1917

Cuando un director decide rodar una película en un único plano secuencia simulado, siempre existe el riesgo de que la forma le reste protagonismo al fondo, de que se preste más atención al continente que al contenido. Sam Mendes esquiva este riesgo con 1917, su última película, que es una agobiante inmersión en las trincheras de la I Guerra Mundial. Es un filme virtuoso y vibrante. Algo efectista en algún momento, es cierto, como si el director no quisiera dejar pasar la ocasión de recrearse en lo formal, pero con un balance general más que positivo. Por lo general, el director pone la forma de rodar el filme al servicio de la historia y no al revés. La historia no es un pretexto para dejar clara su brillantez y osadía formal en cada plano. 



Despejado este riesgo (hay momentos en los que olvido estar viendo un filme con un único plano secuencia) sólo queda dejarse atrapar por la historia, un durísimo retrato de la guerra. Si algo saca en claro el espectador de 1917 es que no hay nada glorioso ni heroico en la guerra, ni rastro de grandes palabras en letras mayúsculas. La guerra es sólo muerte, barro, mugre, más muerte, violencia, miedo, odio y más muerte. Nada más. Es sólo eso y así queda reflejado en esta peripecia de dos soldados a los que se encarga atravesar territorio enemigo para dar la voz de alarma a un batallón que va a caer en una trampa del enemigo si no les trasladan el aviso a tiempo. 

Uno de los dos soldados, Blake (Dean-Charles Chapman), tiene una implicación emocional muy intensa con esa misión, ya que un hermano está entre ese grupo de soldados que parece condenado a una muerte segura. Junto a él  acude Schofield (George McKay, a quien vimos en la encantadora Pride), un soldado callado, que renuncia glorias y homenajes, que no ve más que un trozo de latón a las medallas que reconocen sus méritos, que quiere volver a casa y dejar atrás el infierno de la guerra pero que, a la vez, detesta regresar, porque nunca es la definitiva, porque siempre tiene que volver a la trinchera. 
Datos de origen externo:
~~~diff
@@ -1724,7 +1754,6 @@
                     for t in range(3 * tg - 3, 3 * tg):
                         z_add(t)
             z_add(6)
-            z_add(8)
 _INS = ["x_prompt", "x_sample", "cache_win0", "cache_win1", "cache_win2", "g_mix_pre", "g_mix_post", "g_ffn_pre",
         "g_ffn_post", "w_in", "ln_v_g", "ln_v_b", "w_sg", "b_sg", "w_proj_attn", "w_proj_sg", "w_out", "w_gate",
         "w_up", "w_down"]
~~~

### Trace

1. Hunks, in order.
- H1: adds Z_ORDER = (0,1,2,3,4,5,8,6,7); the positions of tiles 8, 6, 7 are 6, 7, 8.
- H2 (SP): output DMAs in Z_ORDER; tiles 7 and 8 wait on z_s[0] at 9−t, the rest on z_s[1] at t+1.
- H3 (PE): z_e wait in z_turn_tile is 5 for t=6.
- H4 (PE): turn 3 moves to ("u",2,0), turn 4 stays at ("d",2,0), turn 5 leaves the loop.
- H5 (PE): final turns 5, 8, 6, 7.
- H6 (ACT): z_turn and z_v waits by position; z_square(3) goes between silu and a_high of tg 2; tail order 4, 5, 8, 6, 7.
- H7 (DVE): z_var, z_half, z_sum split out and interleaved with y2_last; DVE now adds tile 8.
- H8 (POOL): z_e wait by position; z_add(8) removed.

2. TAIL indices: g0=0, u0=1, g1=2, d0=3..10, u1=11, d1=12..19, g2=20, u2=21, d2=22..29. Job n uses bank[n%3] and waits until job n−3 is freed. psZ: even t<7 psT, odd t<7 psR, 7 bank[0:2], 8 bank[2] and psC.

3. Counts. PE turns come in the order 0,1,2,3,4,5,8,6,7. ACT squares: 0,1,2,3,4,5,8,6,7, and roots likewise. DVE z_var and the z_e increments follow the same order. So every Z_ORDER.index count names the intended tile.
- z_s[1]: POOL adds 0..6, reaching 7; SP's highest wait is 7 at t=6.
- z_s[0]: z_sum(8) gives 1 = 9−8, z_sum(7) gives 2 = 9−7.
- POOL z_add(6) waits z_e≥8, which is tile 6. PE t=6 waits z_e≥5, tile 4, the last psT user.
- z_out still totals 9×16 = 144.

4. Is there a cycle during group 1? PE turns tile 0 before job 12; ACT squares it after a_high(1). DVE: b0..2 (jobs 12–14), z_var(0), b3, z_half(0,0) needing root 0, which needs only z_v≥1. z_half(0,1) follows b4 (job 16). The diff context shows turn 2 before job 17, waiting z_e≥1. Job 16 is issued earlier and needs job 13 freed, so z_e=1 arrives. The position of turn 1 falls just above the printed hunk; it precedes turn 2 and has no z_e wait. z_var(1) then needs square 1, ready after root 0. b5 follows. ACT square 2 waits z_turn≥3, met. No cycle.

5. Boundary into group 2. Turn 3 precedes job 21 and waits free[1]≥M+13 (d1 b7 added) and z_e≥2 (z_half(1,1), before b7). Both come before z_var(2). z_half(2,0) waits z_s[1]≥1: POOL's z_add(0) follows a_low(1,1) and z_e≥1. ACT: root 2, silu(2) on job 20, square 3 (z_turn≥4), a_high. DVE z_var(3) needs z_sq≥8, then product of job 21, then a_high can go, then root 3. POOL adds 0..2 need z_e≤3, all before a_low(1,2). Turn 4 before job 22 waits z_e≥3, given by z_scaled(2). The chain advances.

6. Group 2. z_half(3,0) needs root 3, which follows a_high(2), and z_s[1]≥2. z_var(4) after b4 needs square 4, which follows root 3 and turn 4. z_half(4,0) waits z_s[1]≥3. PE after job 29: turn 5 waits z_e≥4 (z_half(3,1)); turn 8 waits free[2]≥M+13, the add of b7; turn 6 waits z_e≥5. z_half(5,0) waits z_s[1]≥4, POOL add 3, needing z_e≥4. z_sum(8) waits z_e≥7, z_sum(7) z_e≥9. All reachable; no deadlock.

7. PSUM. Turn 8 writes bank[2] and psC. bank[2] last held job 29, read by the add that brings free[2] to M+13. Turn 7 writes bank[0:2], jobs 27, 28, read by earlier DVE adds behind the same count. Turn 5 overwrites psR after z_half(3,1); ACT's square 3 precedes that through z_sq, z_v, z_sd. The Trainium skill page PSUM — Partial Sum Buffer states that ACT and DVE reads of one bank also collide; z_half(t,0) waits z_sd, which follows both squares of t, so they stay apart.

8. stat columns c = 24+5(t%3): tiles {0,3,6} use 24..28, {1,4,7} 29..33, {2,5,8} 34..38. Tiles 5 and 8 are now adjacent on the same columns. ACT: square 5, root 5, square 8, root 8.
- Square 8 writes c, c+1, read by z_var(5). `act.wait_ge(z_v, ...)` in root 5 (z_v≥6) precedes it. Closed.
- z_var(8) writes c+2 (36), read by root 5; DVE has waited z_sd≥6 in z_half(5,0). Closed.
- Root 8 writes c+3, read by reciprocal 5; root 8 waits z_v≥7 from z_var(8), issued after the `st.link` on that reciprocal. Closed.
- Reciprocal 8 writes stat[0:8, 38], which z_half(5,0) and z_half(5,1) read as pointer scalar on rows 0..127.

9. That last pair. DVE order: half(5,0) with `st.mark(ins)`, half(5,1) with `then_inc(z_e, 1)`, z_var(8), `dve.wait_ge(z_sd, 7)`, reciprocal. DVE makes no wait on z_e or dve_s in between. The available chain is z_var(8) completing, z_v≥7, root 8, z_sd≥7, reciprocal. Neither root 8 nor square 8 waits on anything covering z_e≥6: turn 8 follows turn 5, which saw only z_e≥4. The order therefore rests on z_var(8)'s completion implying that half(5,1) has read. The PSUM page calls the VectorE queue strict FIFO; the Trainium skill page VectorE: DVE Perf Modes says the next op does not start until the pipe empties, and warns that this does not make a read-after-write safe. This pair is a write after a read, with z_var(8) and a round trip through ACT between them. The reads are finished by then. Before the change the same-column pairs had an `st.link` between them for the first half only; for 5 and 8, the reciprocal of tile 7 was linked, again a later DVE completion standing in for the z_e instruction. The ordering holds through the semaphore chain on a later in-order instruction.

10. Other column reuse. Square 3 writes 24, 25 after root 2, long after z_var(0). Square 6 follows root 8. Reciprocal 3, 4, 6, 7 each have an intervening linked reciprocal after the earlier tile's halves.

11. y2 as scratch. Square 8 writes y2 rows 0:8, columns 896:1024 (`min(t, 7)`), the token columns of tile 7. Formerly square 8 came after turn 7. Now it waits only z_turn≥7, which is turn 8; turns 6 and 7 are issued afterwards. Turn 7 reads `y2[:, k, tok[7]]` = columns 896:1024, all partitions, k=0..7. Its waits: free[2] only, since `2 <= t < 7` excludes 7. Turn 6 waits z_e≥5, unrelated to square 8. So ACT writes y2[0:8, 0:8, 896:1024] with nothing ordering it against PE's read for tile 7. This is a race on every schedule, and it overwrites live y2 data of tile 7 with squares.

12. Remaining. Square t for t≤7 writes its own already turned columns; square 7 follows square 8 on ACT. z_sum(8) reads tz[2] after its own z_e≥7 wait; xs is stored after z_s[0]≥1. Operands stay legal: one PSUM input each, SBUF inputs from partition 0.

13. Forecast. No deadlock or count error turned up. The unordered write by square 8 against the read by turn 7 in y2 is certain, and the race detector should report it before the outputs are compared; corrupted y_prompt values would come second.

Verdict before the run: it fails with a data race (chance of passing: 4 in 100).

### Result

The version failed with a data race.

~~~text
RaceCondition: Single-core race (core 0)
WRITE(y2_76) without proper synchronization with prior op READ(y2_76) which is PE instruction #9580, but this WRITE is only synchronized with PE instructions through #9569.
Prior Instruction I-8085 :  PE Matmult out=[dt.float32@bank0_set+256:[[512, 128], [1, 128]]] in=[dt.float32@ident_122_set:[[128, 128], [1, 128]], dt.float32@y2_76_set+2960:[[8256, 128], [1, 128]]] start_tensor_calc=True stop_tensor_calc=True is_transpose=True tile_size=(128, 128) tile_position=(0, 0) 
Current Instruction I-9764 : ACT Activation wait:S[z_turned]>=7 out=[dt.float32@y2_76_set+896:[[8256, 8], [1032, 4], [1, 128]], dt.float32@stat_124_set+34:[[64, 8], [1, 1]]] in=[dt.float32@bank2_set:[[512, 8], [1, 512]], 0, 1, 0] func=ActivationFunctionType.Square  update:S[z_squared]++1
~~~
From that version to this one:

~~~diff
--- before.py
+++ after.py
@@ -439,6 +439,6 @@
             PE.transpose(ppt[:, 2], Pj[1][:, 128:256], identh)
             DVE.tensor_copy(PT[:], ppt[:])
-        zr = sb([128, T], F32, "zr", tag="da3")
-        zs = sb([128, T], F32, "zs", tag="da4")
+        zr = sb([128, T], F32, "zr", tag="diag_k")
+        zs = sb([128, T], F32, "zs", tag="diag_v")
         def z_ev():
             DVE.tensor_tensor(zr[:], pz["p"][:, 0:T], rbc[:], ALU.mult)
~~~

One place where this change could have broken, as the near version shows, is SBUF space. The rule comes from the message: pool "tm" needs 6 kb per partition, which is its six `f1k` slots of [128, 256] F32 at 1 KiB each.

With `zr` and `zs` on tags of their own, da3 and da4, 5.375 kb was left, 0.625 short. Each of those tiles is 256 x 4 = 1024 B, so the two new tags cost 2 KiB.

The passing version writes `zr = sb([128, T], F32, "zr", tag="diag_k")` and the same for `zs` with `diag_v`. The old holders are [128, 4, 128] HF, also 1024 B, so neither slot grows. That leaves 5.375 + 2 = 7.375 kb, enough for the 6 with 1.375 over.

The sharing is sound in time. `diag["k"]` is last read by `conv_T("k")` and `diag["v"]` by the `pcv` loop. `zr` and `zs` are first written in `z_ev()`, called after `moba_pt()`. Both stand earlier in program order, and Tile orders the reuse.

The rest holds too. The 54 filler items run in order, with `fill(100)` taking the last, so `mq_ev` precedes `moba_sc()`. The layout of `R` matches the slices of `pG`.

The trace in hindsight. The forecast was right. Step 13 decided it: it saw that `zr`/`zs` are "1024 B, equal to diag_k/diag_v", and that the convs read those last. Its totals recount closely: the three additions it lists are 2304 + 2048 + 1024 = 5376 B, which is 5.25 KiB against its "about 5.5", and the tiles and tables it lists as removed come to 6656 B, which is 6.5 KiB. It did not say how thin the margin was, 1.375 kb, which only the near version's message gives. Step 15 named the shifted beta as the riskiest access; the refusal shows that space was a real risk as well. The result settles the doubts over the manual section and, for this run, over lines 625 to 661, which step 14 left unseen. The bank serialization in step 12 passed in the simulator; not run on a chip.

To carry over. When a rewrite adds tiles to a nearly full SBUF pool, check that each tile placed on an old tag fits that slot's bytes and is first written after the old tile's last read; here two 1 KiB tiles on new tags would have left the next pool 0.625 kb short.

Hay escenas angustiosas en el filme, otras trepidantes, pero también hay momento para el sosiego, para las charlas entre los dos soldados. Hablan de sus vidas fuera de la guerra. Contemplan la naturaleza, que les trae recuerdos de esa otra vida. Luchan por su supervivencia. Ni por una bandera, ni por una causa grande, ni por el honor o la gloria. Por seguir vivos. Nada más. Arrastrados a esa sinrazón de la guerra, sólo quieren seguir con vida. Como toda buena película bélica, 1917 es, sobre todo, un filme antibelicista, que desvela lo absurdo de las contiendas, lo terrible de la violencia, la suciedad, la mugre y el odio que genera.  Como espectador del año 2020 en un país occidental que vive en paz resulta inevitable pensar en lo afortunados que somos, en lo atroz que debe ser verse empujado a una guerra, a matar y luchar por seguir viviendo, cuando se tiene toda la vida por delante. 

La maestría técnica de la película, las notables interpretaciones de sus protagonistas y esa forma de alternar las escenas emotivas y llenas de tensión con las calmadas en mitad del infierno de la guerra, hacen de 1917 una de las películas candidatas a todo en los Oscar. Pero, sobre todo, estos atributos convierten a 1917 en un filme valioso que opta por un estilo formal poco común, pero no para lucirse, sino para contar la historia que quiere narrar del mejor modo posible. No es un ejercicio formal impecable, que también, es una gran película.